Concernant le choix de l’ennemi, il ne s’agit pas d’un échange un peu gratuit d’adversaires façon Acts of Vengeance (quoique Red Skull vs Magneto c’est assez logique) car Stern se sert d’une menace peu commune dans l’univers de la série afin de montrer ce qui caractérise Peter Parker en tant que héros, à savoir quelqu’un qui n’abandonne jamais tant qu’il y a un maigre espoir de réussite, et cela peu importe l’envergure du défi et les dangers encourus, sa ténacité étant finalement récompensée (grâce à sa « Parker luck ») rappelant ainsi son serment du « no one dies » utilisé plus tard par Dan Slott.
L’utilisation du frangin du Professeur Xavier est pertinente à plus d’un titre, puisque il incarne véritablement un obstacle en apparence insurmontable, un élément récurrent des meilleures histoires de la série (la saga du Master Planner qui fonctionne sur des caractéristiques similaires) et qui permet d’instaurer une réelle impression de dangerosité lié au personnage, plus encore que dans la plupart de ses apparitions précédentes et suivantes dans les séries des mutants (cette scène mémorable où il sort des flammes à la façon d’un Terminator modèle T-800 avant l’heure).

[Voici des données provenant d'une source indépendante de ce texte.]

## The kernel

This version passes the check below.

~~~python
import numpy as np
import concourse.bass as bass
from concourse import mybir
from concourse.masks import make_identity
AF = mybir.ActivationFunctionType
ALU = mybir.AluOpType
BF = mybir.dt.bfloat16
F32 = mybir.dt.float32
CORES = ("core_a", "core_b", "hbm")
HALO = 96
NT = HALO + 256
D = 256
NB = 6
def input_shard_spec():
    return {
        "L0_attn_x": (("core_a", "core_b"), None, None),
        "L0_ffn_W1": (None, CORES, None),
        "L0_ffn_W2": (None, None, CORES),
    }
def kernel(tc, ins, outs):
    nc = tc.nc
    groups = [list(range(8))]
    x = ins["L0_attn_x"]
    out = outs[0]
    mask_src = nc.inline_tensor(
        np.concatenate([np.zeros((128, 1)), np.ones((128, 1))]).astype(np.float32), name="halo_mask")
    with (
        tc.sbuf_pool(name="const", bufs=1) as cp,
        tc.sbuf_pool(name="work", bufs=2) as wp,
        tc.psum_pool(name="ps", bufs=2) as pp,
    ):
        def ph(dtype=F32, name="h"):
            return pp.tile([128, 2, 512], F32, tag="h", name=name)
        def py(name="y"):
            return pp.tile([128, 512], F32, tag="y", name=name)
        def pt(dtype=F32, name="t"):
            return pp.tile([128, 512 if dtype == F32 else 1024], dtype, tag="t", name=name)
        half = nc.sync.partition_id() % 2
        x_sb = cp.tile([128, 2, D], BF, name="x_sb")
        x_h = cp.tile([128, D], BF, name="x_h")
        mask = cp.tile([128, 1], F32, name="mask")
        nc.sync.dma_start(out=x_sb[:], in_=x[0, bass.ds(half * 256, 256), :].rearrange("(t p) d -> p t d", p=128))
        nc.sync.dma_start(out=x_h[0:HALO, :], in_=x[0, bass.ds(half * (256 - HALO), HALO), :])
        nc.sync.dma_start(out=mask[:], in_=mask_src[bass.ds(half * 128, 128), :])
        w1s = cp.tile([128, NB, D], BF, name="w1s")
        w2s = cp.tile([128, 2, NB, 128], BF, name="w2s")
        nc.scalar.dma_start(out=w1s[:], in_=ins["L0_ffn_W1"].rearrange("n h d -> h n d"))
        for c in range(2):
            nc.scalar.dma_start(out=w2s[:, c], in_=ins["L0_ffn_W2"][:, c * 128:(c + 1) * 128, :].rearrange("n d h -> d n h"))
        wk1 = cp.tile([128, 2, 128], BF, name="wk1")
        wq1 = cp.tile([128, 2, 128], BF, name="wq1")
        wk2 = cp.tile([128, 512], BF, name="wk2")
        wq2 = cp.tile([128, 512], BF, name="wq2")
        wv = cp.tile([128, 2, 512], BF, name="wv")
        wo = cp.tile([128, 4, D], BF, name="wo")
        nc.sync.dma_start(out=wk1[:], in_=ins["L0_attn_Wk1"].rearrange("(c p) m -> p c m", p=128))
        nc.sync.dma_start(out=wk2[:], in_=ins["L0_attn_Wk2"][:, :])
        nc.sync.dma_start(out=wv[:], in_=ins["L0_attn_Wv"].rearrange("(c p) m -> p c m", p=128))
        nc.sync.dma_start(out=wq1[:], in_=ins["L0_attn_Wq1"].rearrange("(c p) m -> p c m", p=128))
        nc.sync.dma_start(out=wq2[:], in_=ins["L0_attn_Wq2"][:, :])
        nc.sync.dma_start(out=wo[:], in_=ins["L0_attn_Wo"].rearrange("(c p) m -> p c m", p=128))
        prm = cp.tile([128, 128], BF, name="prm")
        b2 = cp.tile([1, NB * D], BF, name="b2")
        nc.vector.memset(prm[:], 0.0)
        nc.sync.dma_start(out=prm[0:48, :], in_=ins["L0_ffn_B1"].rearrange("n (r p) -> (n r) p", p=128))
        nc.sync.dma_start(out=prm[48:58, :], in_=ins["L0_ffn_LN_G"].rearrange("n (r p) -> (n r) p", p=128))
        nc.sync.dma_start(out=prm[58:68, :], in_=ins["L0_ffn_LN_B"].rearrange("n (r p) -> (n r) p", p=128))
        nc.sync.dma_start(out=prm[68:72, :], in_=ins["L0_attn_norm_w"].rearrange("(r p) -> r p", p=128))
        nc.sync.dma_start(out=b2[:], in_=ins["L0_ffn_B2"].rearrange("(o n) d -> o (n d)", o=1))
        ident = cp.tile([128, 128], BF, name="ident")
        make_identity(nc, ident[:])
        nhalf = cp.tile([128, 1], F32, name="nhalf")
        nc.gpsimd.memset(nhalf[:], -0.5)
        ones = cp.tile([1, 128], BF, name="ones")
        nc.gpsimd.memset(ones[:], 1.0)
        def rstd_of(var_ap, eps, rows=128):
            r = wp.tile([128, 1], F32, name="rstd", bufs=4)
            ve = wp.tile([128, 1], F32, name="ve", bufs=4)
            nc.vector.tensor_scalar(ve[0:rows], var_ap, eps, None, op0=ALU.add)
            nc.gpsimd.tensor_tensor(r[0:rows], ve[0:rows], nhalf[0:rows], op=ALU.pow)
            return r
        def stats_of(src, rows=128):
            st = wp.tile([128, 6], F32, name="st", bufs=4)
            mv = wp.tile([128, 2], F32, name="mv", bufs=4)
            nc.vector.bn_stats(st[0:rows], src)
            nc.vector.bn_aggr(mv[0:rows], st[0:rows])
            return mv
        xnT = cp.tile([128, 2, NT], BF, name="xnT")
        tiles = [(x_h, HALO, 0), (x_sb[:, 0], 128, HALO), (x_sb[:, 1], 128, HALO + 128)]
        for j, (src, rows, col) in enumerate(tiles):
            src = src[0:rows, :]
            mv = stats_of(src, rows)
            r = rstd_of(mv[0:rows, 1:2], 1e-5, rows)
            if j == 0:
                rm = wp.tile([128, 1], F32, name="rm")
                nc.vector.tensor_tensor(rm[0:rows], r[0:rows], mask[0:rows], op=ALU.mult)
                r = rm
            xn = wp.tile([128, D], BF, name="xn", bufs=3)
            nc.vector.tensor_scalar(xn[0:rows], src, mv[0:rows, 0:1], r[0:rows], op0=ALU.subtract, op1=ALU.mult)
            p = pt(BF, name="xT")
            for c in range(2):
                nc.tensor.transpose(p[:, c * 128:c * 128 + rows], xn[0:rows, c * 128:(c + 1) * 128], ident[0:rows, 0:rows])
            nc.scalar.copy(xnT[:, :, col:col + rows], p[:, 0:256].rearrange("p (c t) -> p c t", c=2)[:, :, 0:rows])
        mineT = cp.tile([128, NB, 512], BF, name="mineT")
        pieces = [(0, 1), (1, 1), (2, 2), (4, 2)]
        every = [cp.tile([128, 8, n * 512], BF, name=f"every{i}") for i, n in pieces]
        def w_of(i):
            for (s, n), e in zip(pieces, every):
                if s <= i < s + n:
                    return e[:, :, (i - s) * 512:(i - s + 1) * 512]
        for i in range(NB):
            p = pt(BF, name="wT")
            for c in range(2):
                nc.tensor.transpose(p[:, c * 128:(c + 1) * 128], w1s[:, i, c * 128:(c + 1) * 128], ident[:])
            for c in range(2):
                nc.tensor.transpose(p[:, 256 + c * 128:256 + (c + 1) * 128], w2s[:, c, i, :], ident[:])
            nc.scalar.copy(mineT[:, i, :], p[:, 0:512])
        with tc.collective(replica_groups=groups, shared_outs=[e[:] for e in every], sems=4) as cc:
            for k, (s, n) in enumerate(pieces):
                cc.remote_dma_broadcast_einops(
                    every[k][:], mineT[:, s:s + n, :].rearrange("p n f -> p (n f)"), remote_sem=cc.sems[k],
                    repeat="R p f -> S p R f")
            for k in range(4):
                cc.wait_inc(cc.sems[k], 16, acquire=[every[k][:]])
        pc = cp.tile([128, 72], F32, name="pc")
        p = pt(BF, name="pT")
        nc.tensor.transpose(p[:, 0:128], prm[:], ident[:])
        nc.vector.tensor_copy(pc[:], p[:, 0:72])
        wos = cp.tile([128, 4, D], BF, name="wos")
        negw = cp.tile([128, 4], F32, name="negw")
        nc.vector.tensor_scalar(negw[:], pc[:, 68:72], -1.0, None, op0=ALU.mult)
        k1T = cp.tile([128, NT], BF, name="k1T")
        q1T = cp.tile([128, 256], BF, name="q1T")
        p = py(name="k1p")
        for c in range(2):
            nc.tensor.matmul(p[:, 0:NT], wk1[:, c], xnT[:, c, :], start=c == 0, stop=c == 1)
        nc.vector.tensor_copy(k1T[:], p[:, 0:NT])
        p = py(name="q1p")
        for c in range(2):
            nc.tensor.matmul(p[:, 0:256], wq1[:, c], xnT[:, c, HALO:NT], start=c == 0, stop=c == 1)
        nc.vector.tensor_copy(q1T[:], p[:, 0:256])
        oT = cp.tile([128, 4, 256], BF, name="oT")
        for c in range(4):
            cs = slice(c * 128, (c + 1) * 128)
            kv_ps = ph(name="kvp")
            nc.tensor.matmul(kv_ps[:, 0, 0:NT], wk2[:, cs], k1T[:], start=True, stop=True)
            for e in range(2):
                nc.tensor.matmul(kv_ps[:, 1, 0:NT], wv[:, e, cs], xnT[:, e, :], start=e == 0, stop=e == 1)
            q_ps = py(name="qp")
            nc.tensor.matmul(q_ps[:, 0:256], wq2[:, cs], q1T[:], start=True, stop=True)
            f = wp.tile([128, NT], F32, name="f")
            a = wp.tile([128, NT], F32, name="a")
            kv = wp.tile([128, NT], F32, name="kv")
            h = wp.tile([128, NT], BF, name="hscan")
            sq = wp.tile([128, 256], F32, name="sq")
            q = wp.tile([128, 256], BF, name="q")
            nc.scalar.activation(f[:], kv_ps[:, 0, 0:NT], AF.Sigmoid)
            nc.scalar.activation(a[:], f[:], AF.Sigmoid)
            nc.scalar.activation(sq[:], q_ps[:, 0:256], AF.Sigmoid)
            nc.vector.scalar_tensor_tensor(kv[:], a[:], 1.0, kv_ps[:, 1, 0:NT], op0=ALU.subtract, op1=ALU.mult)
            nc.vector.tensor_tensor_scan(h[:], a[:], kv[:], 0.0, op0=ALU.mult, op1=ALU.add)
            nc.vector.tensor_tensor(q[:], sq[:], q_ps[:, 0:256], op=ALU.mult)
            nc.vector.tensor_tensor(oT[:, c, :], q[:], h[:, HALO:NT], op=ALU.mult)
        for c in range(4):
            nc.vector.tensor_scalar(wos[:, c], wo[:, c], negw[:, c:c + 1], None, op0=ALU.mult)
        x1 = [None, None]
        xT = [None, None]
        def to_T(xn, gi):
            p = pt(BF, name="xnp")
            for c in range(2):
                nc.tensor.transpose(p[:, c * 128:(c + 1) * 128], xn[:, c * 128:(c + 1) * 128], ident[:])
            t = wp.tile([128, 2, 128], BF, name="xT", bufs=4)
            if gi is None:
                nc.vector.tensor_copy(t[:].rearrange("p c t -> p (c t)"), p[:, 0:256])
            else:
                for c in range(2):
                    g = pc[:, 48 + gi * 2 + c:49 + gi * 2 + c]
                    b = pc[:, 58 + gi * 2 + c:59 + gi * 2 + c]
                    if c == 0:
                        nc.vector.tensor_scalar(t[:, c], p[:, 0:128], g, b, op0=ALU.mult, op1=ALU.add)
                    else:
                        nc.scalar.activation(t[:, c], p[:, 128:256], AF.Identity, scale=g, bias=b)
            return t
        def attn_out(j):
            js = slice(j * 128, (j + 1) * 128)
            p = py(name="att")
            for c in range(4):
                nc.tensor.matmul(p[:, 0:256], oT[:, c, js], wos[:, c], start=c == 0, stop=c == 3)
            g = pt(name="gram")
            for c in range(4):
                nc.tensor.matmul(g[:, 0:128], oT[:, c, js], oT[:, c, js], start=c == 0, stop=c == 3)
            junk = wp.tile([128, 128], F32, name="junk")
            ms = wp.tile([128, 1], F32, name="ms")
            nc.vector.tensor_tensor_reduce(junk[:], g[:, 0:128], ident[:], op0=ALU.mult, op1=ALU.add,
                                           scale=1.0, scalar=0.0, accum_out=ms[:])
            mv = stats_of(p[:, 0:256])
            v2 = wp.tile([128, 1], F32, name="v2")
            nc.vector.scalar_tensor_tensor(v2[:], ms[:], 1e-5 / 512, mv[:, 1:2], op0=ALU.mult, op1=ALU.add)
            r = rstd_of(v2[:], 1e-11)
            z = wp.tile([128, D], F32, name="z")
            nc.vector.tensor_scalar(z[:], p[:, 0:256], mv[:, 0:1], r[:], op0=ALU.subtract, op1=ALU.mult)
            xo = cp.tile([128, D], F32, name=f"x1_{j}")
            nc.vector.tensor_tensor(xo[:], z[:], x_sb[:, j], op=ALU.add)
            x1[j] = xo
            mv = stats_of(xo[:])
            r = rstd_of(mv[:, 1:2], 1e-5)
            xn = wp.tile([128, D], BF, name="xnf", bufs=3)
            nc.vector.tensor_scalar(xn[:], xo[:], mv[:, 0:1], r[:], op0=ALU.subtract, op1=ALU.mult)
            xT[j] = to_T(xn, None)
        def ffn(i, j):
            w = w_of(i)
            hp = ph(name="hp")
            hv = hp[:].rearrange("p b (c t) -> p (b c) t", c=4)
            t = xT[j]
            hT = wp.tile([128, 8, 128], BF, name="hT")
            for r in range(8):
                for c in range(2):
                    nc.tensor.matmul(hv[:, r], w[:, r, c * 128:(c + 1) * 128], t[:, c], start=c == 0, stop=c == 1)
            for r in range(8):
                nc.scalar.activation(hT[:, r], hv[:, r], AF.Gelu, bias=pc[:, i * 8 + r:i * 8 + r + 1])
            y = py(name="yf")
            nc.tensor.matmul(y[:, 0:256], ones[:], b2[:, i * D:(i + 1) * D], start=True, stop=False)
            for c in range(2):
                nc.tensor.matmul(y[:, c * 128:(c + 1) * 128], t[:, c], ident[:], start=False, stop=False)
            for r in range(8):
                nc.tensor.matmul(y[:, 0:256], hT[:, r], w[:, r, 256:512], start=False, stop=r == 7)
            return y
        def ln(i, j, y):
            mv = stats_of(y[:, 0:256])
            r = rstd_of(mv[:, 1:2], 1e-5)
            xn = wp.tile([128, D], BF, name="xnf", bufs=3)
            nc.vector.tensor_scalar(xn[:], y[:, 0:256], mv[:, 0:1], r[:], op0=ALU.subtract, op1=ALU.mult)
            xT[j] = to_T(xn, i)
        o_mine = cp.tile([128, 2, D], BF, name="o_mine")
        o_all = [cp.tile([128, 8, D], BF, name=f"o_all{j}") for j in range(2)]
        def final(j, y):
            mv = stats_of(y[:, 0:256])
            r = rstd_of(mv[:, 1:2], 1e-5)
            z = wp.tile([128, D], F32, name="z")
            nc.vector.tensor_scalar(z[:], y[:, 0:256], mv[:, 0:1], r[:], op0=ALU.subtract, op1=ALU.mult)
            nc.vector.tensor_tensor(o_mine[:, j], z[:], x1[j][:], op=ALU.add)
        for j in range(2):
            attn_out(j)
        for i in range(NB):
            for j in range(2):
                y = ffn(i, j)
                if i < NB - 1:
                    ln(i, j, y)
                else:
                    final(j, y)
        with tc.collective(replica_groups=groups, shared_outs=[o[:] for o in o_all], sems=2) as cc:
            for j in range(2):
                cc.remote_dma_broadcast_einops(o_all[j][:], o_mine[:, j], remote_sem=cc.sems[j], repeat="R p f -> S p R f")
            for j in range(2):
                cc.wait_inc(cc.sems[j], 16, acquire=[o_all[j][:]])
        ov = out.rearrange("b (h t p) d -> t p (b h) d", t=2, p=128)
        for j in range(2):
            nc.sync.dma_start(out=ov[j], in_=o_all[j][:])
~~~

Malgré tous les actes accomplis et les vies sauvées, Peter semble toujours motivé par son besoin de rédemption, sa culpabilité liée à la mort de son oncle, qui le pousse à surmonter tous les dangers pour éviter un autre drame, symptomatique de son angoisse de répéter les erreurs du passé, et à ce sentiment de culpabilité et de faute à expier, qui ne le quitte jamais vraiment (d’ailleurs en feuilletant le Strange 186, je me suis rendu compte qu’une scène pourtant cruciale liée à cela avait été enlevé en raison de la censure).
Au niveau de la partie graphique, JRjr (qui était alors encore très influencé par le style de son père et aidé par Jim Mooney sur les finitions) fait du très bon boulot, notamment dans la représentation du Fléau, sa version étant celle que je préfère car il arrive remarquablement à illustrer l’aspect massif et imposant du personnage, sa dimension de colosse kyrbien, qui fonctionne très bien dans cet arc par effet de contraste par rapport à une figure relativement plus frêle à la Ditko/Romita Sr.
Il y fait déjà preuve d’une gestion efficace du storytelling, grâce à un scénario qui va à l’essentiel tout en ménageant des pauses dans le récit qui permettent de se consacrer au développement du supporting cast (le retour de Betty, la rivalité entre Peter et Lance Bannon) et qui permettent de mettre en avant un point de vue global sur les divers éléments de l’intrigue.
Cet arc est bien représentatif je trouve de l’orientation choisie par la scénariste lors de sa reprise du titre, qui consiste à partir dans une nouvelle direction tout en regardant dans la rétroviseur, sans oublier ce qui a précédé, dans une logique similaire à ce que faisait Simonson sur Thor à savoir apporter du sang neuf tout en puisant son inspiration dans les débuts du titre, essayant de renouer avec ce qui fait l’essence du personnage et ce qui constitue les fondamentaux de la série, s’instaurant ainsi dans une démarche de droit d’inventaire et d’une volonté manifeste de revenir à un certain type d’intrigues influencées par l’ère classique (tout le mystère autour de l’identité du Hobgoblin qui renvoie à l’ère Ditko).
En ce sens, Stern n’oublie pas que Peter Parker est quelqu’un de profondément humain, et donc une figure faillible et vulnérable, mais aussi un héros qui mérite amplement le qualificatif d’amazing vu ses exploits, et cette histoire en est un des exemples les plus mémorables, montrant bien ce qui fait la force de caractère de Spidey face à l’adversité.